Julie good luck with your battle, be strong and seek the help if you need it. It's good to express it, I think.

lori vliegen said...

dear sweet julie.......i'm so sorry that you've gone through such a difficult time, but i'm glad that you're at a point now where you can see a bit of light at the end of the tunnel (even if it's a pinpoint, it counts!!). continue healing each and every day.....and know that you are in my prayers. xox

Nancy said...

Julie, at least you are getting help and there is more help coming. Don't they now think it is partly chemical and has nothing to do with whether you have anything to be depressed about? I was hoping you were making money from your art and would not have to get another job you didn't like!

I once took an anti-depressant for severe PMS. It kept away my migraines. But I was euphorically happy while I was taking it. I miss that feeling. Nancy

RNSANE said...

My heart goes out to you, Julie. I know that, in these two years since my job of 21 years ended, my life has changed radically and I am well aware that I have been deprressed. I'm not on medication but I have thought of getting into therapy. It was hard losing the forensic nursing profession that I love so much and, though I had very close friends in the field, we seem distant from each other now.

Blogging has helped me tremendously and been a connection to the world. I still think therapy would help, though, and I plan to see someone, at least short term.

steviewren said...

I often feel hopeless...not in the way I used to feel depressed...I'm sure it has something to do with hormones...or the lack...not sure what. Some days are good and some aren't. But one thing I do know...everything is better when the sun is shining.

Best wishes. You sound like you are on the right path. Rest and feel better.

Susan said...

As someone who has also suffered my whole life from depression and social anxiety I really relate to this post.

I think the biggest and most troubling myth about depression is that idea that "what do you have to be depressed about". I don't currently take medication, but I have in the past and I still battle the up hill struggle almost every day.

Mine (as you know) is like a heavy blanket of sadness - the news is so shockingly disturbing so much of the time. Globally as well as in our individual own back yards. I try to close my eyes & ears to much of what goes on as I easily become completely haunted by so many things. I think it's great that you are opening up about your struggles and you will help others by doing so.
Rock Steady Sweet One !! xo S

Christine's Arts said...

You are right on there, that we can't do it alone.

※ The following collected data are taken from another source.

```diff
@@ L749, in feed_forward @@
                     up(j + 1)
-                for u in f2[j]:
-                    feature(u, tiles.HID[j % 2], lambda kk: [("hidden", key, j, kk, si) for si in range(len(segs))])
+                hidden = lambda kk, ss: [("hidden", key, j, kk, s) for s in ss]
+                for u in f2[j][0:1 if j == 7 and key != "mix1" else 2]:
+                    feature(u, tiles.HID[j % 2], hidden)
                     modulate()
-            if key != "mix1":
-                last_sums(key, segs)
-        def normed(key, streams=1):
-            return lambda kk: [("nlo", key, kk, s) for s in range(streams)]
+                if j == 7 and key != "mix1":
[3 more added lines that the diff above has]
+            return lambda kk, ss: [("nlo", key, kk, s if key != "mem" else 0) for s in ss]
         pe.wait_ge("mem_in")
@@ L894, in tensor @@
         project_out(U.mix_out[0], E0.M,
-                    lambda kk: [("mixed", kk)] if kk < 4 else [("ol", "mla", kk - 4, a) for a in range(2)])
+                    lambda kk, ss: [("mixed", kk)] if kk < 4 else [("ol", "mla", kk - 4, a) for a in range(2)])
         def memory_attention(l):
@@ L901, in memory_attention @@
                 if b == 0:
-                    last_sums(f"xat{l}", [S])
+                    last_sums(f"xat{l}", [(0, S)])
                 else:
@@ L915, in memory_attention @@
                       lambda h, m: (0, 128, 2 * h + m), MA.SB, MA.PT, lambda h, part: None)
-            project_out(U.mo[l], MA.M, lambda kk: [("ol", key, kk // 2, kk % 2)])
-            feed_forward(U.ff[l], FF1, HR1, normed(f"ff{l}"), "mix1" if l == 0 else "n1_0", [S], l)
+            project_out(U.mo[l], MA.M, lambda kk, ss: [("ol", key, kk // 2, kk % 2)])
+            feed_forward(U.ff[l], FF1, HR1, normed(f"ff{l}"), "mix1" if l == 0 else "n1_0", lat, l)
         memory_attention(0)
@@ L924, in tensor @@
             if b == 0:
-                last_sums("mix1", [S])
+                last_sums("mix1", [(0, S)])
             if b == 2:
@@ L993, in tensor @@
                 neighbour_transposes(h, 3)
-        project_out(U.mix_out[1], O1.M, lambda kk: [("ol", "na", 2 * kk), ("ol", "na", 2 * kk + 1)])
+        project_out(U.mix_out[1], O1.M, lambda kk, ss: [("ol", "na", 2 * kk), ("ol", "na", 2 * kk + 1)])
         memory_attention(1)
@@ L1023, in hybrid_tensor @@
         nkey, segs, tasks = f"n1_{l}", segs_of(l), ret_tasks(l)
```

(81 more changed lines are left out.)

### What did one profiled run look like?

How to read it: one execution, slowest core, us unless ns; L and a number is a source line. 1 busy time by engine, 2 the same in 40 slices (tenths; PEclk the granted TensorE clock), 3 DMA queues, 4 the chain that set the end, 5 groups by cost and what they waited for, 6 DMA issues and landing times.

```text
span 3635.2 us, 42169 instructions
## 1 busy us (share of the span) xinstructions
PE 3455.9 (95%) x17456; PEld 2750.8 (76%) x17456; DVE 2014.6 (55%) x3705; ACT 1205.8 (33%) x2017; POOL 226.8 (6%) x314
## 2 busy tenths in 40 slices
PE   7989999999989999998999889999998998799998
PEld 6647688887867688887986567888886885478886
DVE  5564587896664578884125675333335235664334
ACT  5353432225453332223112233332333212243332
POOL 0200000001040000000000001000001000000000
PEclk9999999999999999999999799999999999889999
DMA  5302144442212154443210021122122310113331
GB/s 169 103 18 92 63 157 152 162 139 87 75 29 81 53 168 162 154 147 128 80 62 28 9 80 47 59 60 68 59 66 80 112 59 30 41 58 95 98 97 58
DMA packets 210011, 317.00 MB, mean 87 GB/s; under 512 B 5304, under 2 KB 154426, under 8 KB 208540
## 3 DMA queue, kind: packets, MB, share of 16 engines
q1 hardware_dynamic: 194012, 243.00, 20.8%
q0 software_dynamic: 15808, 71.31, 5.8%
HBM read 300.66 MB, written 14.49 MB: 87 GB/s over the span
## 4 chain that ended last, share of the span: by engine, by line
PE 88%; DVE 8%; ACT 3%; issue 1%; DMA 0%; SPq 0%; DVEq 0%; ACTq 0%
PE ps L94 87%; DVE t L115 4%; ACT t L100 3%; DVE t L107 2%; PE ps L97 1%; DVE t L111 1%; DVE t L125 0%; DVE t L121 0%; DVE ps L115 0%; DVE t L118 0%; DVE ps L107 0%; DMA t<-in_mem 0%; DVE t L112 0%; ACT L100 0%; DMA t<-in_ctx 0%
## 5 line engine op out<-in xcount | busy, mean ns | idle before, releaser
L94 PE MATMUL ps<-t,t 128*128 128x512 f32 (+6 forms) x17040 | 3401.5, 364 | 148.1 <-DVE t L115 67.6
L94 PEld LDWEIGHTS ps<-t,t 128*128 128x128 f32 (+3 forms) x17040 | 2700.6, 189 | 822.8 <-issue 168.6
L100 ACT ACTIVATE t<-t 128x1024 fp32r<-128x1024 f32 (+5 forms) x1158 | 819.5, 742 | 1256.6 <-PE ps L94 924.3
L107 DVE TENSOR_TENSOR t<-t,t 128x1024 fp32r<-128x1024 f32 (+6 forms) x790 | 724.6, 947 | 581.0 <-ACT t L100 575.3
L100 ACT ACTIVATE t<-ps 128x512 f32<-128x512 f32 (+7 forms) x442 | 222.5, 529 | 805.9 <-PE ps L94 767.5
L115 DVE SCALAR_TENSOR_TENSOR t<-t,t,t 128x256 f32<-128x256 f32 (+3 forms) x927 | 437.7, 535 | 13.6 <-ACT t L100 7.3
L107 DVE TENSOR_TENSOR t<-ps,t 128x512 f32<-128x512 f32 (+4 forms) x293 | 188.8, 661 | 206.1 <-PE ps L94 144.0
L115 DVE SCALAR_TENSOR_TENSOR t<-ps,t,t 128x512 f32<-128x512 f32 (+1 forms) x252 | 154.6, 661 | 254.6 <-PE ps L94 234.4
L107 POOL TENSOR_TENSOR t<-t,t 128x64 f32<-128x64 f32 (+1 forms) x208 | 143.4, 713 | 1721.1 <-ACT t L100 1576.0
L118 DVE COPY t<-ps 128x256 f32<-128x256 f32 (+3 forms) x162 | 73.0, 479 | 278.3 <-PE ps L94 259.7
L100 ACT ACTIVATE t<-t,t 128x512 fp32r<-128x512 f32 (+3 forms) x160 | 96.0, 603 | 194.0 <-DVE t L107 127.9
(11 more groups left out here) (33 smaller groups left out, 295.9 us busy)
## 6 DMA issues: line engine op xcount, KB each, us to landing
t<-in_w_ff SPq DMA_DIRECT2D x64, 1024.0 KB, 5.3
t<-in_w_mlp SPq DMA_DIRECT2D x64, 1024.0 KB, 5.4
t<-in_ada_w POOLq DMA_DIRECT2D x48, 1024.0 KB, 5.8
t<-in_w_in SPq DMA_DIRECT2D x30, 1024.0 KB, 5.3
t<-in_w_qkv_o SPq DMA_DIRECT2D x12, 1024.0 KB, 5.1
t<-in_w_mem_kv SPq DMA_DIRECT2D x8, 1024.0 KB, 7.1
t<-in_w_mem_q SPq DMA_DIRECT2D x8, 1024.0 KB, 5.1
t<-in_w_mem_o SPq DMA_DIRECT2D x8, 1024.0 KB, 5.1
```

I am the "I can take care of myself." type and it took me a long time to ask for help. Which I am so glad that I did. You have a wonderful blog and I enjoyed perusing very much. Thanks for posting. Keep on keeping on.

PrairiePeasant said...

Julie, depression is an illness and can affect anyone, no matter how positive or negative things in their life are. I'm glad that you are working on the road to recovery. Just remember that it is a process, sometimes lifelong, and you've shown tremendous courage and strength that will help you through it. Some people do have to be on medications for the long term, and if it helps them live life to the fullest, that's not a bad thing. Sending healing wishes your way!